[Dataset items]
————————
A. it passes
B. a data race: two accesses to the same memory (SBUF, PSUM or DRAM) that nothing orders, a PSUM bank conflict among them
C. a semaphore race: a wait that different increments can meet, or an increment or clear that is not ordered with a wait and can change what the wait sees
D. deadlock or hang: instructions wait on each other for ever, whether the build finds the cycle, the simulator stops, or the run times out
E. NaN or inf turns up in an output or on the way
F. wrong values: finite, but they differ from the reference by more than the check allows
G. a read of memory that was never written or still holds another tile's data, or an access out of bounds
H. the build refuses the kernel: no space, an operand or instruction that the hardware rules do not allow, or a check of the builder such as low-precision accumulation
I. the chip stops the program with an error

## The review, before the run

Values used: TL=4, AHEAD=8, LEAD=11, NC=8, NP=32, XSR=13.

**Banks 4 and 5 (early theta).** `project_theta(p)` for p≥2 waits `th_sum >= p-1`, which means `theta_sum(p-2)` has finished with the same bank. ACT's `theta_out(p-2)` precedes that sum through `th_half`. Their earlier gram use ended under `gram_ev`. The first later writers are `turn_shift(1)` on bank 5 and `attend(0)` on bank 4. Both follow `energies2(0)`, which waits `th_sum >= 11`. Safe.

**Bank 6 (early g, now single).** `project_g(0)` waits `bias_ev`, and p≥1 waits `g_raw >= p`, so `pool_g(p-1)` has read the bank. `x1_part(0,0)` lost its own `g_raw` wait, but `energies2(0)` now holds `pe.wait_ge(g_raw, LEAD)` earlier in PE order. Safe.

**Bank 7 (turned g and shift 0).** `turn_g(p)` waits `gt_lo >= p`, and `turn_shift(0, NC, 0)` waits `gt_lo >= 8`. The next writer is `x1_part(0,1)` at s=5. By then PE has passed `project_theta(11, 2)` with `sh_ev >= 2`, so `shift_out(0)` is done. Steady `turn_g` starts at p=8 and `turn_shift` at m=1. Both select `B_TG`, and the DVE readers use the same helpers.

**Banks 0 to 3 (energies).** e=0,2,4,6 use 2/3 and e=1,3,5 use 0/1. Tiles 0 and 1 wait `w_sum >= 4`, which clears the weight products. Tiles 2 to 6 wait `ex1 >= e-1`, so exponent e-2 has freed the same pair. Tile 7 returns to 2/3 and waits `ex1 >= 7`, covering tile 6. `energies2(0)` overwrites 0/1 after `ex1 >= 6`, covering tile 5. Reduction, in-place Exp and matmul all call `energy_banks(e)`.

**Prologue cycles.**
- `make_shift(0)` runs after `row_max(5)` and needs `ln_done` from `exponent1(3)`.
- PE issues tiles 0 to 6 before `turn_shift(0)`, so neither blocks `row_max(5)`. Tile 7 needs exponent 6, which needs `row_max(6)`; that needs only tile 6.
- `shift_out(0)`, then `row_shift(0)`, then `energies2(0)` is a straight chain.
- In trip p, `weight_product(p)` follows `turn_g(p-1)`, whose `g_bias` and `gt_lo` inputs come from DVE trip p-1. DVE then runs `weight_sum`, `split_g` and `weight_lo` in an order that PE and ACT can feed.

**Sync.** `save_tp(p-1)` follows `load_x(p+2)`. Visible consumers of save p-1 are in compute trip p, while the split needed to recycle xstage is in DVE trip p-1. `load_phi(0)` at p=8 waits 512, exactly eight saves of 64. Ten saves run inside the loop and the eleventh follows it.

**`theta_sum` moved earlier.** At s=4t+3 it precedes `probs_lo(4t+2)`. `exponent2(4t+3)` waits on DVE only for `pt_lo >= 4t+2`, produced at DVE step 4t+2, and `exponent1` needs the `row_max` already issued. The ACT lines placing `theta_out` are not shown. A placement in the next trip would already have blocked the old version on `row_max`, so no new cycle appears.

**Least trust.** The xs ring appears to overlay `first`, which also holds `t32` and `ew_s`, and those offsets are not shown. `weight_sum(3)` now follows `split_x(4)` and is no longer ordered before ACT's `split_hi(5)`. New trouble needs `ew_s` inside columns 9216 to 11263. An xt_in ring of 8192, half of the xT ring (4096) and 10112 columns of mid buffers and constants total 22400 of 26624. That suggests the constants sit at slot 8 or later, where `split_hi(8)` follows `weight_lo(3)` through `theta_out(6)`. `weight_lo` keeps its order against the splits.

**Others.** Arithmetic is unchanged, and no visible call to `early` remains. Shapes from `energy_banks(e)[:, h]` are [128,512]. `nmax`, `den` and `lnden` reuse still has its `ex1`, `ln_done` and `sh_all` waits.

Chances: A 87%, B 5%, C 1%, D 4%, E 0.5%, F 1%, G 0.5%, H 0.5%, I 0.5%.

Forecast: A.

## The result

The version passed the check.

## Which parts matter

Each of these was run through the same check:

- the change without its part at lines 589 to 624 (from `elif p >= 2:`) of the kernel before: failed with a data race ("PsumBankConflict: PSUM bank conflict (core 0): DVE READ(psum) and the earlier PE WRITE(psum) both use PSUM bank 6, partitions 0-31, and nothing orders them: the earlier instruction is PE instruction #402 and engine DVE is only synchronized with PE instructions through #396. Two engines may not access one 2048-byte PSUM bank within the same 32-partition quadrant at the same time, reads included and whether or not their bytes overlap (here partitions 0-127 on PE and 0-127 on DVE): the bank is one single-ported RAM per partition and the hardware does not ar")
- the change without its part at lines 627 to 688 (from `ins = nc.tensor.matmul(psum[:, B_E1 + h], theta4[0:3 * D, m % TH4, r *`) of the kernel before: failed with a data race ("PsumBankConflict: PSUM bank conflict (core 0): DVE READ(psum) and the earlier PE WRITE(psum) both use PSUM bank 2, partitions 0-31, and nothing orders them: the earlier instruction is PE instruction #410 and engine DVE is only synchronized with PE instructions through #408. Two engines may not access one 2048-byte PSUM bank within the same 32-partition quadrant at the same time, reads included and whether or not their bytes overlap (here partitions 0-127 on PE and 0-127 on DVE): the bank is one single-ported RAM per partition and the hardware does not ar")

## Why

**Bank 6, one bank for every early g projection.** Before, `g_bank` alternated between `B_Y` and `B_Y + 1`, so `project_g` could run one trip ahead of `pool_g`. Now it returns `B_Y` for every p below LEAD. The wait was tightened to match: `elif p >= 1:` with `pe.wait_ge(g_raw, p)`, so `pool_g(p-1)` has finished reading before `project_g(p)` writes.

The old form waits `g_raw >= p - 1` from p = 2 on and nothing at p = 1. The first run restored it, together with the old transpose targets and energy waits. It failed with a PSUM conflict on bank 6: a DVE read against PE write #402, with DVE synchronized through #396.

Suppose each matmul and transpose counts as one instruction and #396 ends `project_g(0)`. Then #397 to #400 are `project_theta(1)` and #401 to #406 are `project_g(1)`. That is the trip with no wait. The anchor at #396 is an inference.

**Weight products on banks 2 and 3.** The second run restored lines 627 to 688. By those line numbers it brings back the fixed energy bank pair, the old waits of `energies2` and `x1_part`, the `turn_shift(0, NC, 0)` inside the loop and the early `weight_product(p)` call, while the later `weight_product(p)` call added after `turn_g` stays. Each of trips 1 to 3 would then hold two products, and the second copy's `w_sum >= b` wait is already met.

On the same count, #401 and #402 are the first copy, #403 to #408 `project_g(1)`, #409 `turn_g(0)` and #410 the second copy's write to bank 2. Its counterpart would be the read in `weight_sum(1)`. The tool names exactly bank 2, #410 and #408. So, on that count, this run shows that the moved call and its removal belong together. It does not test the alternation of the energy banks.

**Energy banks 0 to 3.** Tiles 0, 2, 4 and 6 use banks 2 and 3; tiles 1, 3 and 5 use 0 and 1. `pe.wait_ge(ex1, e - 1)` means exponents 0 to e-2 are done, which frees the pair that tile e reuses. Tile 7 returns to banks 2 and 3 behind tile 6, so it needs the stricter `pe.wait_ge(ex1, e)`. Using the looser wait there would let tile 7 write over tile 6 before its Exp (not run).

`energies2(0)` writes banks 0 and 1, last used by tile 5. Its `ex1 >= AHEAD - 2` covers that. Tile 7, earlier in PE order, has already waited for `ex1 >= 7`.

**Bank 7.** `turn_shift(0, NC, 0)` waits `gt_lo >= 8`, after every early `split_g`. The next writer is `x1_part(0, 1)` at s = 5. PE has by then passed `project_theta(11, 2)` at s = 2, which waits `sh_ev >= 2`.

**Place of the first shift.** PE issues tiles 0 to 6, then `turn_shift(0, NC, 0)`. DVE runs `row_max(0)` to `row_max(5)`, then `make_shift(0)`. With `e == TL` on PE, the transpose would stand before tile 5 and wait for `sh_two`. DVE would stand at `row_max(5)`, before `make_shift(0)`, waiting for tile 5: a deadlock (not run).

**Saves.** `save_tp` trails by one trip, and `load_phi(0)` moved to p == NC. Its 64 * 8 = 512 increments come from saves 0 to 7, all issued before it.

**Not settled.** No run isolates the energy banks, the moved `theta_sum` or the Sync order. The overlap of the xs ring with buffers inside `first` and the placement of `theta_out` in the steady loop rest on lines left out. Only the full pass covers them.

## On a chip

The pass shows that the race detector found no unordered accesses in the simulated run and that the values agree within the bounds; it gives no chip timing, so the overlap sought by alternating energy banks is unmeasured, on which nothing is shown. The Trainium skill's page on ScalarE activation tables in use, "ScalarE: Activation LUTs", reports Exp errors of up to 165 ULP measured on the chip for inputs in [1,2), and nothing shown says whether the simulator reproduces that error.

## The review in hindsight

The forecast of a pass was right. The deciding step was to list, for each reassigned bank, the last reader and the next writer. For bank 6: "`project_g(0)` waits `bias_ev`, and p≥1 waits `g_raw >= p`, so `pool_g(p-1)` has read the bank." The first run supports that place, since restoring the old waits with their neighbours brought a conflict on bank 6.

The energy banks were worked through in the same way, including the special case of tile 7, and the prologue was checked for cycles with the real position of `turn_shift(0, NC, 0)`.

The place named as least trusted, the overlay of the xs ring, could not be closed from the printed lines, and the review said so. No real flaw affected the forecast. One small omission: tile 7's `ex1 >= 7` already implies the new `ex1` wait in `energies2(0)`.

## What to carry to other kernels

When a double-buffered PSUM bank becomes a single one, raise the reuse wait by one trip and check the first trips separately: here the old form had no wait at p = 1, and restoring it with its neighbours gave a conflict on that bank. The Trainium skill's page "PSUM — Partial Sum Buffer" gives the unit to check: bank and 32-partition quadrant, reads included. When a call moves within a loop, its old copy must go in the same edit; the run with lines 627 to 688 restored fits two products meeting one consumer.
————————
EXERCISE DIRECTIONS>
Quote the records above from their first line through the line containing "E. NaN or inf", both ends included.

EXERCISE RESULT>
A. it passes
B. a data race: two accesses to the same memory (SBUF, PSUM or DRAM) that nothing orders, a PSUM bank conflict among them
C. a semaphore race: a wait that different increments can meet, or an increment or clear that is not ordered with a wait and can change what the wait sees
D. deadlock or hang: instructions wait on each other for ever, whether the build finds the cycle, the simulator stops, or the run times out
E. NaN or inf turns up in an output or on the way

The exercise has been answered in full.